I always found it puzzling, there was a clear lack of drive from one gender.

You do realise that a lunch break is a legal entitlement and not a privilege?
starsinyourpies · 15/01/2021 20:24

@HelloThereMeHearties

I hugely out earn DH and he works part time, I definitely spend time on here! Aware we are not the norm but it works well for us.

Many of my friends have stopped working as they'd rather be at home and I think it is just so expected that they will be regardless of what job they were doing (e.g successful lawyers). I have also seen women write off opportunities because they might have children in the next few years which I don't think a man would do.

I am the full time working mum including frequent travel and I feel judged for this too.

AliasGrape · 15/01/2021 20:24

I earned more than my husband before we had children (or at least did when I was in a full time permanent contract role in teaching however I had switched to supply for other, non child related reasons). I could potentially find a full time position after may leave and be the main earner.

I just don’t want to. After years of fertility struggles and ending up an older mum, I just don’t want to go back to working full time whilst my daughter is still so little. My husband could in theory give up work - and it’s something we’ve talked about. The difference in salary isn’t huge though - if I was earning 10k+ more than him it would be hard to reason that I should be the one staying home, but as it is we can manage on husband’s salary until I return hopefully part time. Not because he or I are particular high earners, but our outgoings are low and we have savings.

I want to be the main carer. I feel like a terrible feminist and slightly disappointed in myself for feeling this way, but there we are. This is what I want now.

It’s not the career path I’d envisaged for myself but then I already veered from that (to care for my terminally ill mother as it happens, so very much a gender typical issue there too).

MsWhatever · 15/01/2021 20:24

I had my first baby when I was only 27. Little I knew I had to put all my goals aside. Then the second came and afford an MBA was obviously not feasible.
Unless you have a massive support network, pursue a high octane career after kids will not happen.
Nevermind I make more than DH, I still do all the house work and I’m responsible for all the cooking and care of our DC.
Yep - I know - won’t last much longer

iftherewereahorseyinthehouse · 15/01/2021 20:25

@TeenPlusTwenties

Also don't women on average marry men older than them? So the men with be 2 or 5 years 'ahead' in their career and so more likely to be earning more when the child comes along?
Was going to say this.
Iknowwhatudidlastsummer · 15/01/2021 20:25

You do realise that a lunch break is a legal entitlement and not a privilege?

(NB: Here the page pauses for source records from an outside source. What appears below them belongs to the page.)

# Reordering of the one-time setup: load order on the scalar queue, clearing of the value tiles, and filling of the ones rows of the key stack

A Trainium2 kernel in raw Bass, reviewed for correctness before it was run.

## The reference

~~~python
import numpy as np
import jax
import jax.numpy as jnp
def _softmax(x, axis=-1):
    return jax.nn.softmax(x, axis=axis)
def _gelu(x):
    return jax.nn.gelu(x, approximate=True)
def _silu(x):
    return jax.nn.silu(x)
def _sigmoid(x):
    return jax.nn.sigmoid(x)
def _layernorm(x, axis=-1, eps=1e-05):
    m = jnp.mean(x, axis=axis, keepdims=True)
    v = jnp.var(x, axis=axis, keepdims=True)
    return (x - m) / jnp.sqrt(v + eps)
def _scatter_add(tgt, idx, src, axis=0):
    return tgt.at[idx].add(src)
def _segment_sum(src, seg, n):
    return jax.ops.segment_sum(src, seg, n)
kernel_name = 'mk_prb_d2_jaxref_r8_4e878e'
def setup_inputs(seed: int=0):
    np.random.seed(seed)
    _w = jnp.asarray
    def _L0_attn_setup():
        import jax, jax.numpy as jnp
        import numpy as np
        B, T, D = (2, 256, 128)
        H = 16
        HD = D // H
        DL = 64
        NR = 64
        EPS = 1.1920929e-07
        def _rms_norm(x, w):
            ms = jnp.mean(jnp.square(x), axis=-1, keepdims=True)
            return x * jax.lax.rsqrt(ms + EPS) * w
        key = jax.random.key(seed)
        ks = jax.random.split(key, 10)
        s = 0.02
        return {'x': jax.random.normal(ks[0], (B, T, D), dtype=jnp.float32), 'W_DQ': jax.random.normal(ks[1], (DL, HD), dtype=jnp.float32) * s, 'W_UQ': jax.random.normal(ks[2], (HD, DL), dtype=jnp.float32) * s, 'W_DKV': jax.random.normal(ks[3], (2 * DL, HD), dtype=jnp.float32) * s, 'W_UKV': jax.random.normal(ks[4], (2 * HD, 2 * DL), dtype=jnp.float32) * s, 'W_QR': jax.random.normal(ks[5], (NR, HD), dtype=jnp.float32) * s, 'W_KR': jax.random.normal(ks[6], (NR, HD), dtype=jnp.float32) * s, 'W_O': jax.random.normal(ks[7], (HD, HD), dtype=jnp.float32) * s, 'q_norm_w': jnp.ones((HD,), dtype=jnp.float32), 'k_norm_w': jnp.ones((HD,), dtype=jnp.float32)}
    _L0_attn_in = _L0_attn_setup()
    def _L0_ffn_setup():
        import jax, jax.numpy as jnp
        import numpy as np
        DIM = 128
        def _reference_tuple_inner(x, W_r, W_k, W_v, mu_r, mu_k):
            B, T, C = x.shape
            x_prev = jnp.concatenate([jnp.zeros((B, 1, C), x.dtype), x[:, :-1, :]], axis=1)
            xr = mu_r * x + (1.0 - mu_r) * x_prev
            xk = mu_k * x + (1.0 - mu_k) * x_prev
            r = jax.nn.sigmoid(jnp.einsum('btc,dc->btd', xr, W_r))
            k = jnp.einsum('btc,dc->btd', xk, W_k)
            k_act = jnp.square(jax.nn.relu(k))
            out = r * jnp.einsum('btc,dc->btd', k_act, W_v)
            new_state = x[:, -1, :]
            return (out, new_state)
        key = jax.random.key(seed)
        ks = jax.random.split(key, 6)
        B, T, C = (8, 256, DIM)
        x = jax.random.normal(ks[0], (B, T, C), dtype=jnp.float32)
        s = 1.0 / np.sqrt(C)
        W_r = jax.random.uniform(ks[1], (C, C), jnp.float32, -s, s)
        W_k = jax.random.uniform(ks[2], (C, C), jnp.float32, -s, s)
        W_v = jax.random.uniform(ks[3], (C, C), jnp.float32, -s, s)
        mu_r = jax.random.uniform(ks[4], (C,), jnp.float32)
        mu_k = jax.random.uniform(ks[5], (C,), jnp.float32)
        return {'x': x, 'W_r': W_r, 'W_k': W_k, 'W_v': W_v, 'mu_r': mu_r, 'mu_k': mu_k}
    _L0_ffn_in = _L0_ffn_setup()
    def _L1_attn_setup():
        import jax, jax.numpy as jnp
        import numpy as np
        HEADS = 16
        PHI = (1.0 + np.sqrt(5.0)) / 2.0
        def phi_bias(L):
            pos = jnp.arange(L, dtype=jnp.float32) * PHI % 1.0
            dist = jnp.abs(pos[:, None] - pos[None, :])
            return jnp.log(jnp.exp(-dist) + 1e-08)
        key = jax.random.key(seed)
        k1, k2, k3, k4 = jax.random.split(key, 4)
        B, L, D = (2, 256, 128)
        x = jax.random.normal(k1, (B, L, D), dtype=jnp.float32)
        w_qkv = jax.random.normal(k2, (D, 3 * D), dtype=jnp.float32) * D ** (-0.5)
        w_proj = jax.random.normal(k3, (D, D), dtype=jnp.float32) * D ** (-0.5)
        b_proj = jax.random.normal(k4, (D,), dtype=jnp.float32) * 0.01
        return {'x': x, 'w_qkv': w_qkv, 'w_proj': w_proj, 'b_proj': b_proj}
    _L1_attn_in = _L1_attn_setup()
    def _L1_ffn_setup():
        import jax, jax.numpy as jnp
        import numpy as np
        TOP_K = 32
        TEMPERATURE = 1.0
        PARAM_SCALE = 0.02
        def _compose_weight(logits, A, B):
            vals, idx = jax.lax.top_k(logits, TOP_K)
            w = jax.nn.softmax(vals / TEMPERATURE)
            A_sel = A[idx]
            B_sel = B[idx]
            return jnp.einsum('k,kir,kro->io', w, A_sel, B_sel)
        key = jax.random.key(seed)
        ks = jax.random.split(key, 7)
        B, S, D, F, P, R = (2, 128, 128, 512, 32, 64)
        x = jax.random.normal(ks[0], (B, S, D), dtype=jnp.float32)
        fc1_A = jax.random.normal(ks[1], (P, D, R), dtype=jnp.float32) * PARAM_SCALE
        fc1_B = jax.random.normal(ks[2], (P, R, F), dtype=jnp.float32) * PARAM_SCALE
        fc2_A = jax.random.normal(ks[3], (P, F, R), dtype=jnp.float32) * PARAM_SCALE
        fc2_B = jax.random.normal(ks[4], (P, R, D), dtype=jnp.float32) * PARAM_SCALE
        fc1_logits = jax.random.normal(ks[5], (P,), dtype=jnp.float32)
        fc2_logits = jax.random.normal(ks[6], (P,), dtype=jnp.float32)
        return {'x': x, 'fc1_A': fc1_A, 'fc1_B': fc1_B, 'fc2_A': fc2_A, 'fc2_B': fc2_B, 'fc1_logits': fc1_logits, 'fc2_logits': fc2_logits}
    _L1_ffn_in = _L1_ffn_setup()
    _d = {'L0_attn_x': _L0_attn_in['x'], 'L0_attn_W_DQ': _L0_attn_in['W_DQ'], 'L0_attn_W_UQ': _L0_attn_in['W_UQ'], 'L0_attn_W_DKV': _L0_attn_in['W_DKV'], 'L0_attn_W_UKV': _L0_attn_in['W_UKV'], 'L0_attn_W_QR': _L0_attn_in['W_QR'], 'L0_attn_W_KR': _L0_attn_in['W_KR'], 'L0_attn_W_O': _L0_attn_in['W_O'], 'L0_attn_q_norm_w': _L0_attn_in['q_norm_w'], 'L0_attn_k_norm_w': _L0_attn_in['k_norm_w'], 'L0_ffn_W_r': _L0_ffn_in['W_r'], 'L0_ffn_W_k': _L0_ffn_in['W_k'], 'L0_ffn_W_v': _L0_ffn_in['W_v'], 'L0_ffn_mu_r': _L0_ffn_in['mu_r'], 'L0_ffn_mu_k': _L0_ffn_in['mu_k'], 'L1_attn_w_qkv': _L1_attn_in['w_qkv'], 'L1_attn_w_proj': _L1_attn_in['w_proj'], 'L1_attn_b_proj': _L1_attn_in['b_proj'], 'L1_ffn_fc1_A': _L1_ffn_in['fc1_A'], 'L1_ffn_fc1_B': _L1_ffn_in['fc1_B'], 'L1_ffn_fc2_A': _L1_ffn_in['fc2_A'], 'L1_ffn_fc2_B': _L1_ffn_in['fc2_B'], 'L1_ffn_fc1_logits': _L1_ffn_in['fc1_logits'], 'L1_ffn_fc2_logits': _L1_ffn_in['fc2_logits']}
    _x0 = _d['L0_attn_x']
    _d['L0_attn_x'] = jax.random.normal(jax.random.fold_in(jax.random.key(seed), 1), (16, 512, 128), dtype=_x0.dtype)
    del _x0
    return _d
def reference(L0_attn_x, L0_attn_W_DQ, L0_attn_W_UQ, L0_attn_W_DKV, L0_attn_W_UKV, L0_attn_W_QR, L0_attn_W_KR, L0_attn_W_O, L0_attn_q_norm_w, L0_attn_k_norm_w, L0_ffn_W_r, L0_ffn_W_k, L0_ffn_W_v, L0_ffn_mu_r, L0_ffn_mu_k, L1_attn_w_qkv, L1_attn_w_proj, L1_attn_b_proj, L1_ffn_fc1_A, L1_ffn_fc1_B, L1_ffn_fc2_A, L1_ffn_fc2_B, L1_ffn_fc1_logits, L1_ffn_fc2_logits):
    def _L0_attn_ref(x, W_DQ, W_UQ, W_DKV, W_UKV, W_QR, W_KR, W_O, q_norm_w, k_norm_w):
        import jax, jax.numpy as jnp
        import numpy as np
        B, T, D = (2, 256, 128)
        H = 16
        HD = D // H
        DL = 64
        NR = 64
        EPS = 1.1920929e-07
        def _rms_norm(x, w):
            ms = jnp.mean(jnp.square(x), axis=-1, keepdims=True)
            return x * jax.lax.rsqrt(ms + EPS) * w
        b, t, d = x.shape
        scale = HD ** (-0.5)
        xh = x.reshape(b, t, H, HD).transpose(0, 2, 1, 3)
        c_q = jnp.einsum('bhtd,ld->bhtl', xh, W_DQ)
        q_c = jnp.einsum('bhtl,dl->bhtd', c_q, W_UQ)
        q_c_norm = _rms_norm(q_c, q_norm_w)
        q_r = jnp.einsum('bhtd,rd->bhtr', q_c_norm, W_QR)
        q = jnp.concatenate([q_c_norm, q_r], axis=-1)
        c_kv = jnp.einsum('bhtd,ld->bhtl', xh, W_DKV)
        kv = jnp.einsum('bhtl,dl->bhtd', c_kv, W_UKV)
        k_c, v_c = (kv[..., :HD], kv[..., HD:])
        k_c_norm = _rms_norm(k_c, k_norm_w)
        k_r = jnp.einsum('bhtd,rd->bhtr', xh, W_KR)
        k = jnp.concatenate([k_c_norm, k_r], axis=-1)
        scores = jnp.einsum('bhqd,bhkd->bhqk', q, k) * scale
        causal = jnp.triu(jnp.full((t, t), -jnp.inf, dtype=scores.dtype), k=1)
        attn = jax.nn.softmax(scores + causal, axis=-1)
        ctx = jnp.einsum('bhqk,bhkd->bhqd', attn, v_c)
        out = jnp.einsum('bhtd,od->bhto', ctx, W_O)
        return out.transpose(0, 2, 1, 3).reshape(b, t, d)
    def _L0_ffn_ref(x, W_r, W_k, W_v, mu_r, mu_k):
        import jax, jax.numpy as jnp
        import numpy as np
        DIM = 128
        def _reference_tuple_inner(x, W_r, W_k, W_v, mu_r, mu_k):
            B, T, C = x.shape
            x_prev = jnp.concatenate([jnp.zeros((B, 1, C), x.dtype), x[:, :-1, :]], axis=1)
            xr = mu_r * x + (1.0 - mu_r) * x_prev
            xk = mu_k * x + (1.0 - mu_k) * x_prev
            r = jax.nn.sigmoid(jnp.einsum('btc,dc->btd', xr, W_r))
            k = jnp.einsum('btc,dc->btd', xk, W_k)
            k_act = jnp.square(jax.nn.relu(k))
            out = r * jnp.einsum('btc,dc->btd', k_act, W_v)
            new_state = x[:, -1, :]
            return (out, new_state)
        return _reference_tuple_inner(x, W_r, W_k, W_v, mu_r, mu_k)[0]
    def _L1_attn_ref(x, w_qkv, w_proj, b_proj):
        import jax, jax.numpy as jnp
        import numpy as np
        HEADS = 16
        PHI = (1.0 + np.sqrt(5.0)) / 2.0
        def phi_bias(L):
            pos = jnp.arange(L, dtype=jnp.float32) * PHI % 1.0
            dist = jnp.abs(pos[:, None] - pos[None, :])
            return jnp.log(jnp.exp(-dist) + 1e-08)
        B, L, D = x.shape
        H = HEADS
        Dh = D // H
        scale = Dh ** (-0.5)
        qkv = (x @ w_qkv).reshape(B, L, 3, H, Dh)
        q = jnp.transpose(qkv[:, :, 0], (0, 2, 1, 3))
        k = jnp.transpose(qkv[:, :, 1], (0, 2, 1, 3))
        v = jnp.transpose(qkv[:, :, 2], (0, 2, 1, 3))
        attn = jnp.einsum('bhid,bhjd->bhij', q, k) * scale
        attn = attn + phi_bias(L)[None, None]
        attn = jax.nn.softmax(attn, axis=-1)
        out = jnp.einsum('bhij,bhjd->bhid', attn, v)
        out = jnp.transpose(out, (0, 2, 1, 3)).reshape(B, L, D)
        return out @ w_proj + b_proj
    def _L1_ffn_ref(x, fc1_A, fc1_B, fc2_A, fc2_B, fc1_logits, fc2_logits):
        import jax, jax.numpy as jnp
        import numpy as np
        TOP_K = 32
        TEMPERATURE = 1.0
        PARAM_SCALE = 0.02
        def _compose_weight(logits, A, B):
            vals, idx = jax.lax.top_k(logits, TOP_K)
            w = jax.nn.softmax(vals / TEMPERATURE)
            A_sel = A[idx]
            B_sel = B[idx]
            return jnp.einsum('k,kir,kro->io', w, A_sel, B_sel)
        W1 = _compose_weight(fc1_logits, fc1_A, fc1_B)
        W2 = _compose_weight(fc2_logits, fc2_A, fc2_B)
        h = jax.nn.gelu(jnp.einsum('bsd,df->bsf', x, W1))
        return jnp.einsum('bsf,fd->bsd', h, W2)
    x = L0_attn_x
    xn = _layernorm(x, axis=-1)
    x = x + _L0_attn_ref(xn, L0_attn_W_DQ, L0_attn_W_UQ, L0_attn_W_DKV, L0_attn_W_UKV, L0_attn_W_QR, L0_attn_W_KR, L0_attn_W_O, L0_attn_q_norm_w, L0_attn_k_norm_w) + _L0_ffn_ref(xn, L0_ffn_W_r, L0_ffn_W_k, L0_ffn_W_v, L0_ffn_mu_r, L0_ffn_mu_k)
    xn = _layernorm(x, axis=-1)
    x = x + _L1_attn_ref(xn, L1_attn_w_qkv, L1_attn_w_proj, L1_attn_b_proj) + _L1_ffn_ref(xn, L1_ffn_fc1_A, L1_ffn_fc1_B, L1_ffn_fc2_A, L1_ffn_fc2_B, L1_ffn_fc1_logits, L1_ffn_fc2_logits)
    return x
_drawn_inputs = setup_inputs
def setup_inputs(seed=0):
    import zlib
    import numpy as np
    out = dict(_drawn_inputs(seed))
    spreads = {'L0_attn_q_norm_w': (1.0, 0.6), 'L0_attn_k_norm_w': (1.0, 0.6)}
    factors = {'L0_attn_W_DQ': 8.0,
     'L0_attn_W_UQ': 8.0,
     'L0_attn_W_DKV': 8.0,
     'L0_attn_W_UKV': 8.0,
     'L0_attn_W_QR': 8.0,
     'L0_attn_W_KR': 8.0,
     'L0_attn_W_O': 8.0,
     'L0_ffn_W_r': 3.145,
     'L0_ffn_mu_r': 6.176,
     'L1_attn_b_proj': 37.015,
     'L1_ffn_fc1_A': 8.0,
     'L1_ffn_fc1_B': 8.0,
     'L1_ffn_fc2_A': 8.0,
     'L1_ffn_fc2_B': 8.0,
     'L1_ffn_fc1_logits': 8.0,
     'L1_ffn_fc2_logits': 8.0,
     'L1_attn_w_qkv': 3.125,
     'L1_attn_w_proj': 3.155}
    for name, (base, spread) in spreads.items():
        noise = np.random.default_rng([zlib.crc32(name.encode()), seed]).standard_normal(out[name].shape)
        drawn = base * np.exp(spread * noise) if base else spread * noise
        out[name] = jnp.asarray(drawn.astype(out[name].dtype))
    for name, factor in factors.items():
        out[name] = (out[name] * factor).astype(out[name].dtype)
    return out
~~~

you are missing the point. So were they, and they were usually the ones complaining about "sexism" when they never got promoted 🤷

Refusing to attend a meeting at 1:30 because you had scheduled your lunch break between 1 and 2 is unprofessional.

RenegadeMrs · 15/01/2021 20:28

I do have some sympathy with the idea it 'goes wrong' but I also have some objection to the term. I had a well paid career job for 12 years. I found it soulless. I had children and found a lot of purpose in them. I still work but part time and for a lot less but I don't consider that my life has 'gone wrong'.

However, it is hard to make a job and children work together and the onus is much much more on the woman to make it work than the man. It is structural.